New research has found that many pupils remain baffled by the concept of British values. It also reveals that few have heard of the government’s Prevent strategy, which is intended to stop pupils from being drawn into terrorism.
The survey of 250 ethnic-minority pupils, aged between 14 and 18, was conducted by Alison Davies, of the Open University’s faculty of health and social care. She will present her findings today at the annual British Educational Research Association conference, held at the University of Leeds.
Dr Davies found that only 13 per cent had heard of the Prevent strategy. One teenage boy said: “The government is putting money into something the youth doesn’t know about. It’s useless.”
Most teenagers told her that the Prevent strategy would be counterproductive, alienating Muslim pupils from their teachers.
Fish and chips
Dr Davies also found that most of the pupils had no idea what was meant by the term “British values”. Summing up the teenagers’ responses, she said: “Over half were silent, or stated ‘don’t know what you mean’.”

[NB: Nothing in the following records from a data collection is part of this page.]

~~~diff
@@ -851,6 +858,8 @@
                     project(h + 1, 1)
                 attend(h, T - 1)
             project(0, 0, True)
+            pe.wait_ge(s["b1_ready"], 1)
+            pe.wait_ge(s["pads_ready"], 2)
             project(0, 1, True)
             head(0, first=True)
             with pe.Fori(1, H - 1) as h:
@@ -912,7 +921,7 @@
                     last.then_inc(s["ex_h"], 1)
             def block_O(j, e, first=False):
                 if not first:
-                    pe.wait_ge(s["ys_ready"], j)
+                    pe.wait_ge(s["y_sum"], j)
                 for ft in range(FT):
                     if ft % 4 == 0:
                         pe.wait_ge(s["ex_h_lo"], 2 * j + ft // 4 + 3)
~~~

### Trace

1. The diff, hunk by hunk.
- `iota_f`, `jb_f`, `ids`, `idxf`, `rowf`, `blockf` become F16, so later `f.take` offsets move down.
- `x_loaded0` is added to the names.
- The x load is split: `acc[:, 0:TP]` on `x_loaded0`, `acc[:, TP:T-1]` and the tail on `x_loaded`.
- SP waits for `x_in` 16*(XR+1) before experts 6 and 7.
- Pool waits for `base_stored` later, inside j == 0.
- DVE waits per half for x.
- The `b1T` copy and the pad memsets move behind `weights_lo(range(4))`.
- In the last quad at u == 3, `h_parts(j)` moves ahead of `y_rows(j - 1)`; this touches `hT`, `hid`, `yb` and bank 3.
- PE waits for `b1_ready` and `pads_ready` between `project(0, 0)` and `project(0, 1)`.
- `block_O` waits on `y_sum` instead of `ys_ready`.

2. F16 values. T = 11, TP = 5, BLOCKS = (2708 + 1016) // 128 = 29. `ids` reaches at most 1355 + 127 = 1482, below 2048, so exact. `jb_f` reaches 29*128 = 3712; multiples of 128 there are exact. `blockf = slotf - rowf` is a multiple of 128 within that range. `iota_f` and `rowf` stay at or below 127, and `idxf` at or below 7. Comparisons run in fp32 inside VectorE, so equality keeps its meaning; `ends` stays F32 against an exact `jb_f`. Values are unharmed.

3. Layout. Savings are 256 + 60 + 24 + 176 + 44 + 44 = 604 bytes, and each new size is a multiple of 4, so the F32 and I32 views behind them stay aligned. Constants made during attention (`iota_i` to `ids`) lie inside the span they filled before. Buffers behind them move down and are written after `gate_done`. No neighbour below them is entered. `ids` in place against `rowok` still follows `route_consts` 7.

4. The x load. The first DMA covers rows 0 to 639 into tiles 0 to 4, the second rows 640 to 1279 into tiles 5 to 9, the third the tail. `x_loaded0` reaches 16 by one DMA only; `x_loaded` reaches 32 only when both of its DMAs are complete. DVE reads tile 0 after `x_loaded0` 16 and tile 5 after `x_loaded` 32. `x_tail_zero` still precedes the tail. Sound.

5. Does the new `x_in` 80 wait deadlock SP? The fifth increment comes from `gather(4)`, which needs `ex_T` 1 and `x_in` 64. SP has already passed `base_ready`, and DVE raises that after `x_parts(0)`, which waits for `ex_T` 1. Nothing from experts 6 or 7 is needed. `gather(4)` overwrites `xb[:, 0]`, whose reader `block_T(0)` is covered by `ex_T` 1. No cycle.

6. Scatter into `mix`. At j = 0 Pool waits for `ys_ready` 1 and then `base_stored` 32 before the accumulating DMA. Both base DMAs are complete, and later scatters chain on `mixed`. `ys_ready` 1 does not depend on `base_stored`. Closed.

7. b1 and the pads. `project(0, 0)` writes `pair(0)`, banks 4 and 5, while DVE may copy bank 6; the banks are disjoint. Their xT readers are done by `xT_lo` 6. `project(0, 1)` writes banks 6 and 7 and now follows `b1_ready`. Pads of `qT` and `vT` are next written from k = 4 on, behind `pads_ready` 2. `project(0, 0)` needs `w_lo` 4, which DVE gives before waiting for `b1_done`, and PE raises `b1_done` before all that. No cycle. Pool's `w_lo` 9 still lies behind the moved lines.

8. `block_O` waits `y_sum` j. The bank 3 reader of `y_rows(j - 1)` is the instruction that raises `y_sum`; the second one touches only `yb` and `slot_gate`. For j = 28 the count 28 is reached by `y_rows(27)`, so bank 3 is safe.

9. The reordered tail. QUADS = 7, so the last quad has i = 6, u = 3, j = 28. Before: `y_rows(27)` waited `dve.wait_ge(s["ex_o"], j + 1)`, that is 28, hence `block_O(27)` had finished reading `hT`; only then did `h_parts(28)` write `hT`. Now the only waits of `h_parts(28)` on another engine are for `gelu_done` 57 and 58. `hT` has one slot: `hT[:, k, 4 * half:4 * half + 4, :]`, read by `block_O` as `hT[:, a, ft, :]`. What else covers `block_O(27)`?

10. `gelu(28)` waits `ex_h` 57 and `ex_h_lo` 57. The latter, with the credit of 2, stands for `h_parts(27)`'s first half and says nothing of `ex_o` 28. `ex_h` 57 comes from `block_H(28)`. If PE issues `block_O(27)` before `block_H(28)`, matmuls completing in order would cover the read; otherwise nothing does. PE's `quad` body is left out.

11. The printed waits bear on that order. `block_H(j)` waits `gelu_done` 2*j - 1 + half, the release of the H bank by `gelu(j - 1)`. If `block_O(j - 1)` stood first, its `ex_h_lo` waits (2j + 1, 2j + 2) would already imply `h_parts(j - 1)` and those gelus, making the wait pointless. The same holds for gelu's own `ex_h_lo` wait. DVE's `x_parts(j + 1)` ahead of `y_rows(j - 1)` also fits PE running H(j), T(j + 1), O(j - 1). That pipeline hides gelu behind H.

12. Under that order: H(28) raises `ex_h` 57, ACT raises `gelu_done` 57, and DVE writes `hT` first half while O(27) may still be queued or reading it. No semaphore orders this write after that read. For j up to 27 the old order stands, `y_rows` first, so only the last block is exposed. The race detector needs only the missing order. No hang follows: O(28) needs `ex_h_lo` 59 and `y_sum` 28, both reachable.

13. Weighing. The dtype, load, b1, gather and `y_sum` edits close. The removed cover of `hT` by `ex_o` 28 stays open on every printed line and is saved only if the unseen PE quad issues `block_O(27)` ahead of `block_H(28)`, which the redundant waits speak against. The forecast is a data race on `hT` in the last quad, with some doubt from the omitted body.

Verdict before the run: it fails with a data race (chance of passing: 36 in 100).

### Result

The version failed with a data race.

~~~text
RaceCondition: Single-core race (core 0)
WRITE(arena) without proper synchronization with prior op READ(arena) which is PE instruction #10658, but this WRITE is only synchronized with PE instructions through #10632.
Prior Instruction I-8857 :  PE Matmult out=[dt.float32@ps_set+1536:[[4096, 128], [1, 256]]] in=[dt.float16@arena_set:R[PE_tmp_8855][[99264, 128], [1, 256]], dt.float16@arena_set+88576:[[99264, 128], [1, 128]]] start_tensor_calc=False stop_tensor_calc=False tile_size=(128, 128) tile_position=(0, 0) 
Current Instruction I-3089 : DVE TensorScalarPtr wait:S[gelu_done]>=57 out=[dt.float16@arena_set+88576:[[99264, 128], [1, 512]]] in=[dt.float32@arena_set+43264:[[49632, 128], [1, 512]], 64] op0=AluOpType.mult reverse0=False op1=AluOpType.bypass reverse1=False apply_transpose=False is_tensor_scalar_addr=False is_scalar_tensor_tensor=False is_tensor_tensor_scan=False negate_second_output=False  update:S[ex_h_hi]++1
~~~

The remainder of the pupils mentioned such British essentials as tea drinking, fish and chips and celebrating the Queen’s birthday (which several schools had just done at the time of the survey).
Government guidance says that all schools in England should “promote the fundamental British values of democracy, the rule of law, individual liberty, and mutual respect and tolerance of those with different faiths and beliefs”.
However, the pupils said that they saw democracy as a system of government, rather than a value. Several Muslim pupils pointed out that the rule of law was also a principle of Islam.
'Taking our jobs'
Several pupils responded ironically to the question. Asked to name British values, they mentioned picking on someone different, and “We need to get rid of these immigrants – they’re taking our jobs”.
They also had little time for tolerance, saying that they did not want merely to be tolerated and to tolerate others, but to have relationships based on respect and understanding.
Nearly one in three of those pupils surveyed had experienced racial abuse. Among Muslim pupils – who made up a third of those questioned – this figure rose to 40 per cent. Most wanted more to be done to counter negative stereotypes in Britain, particularly of Muslim people.
“They called for better-informed teaching about Islam in schools and in the media, to counter the assumed link between Islam and terrorism,” Dr Davies said.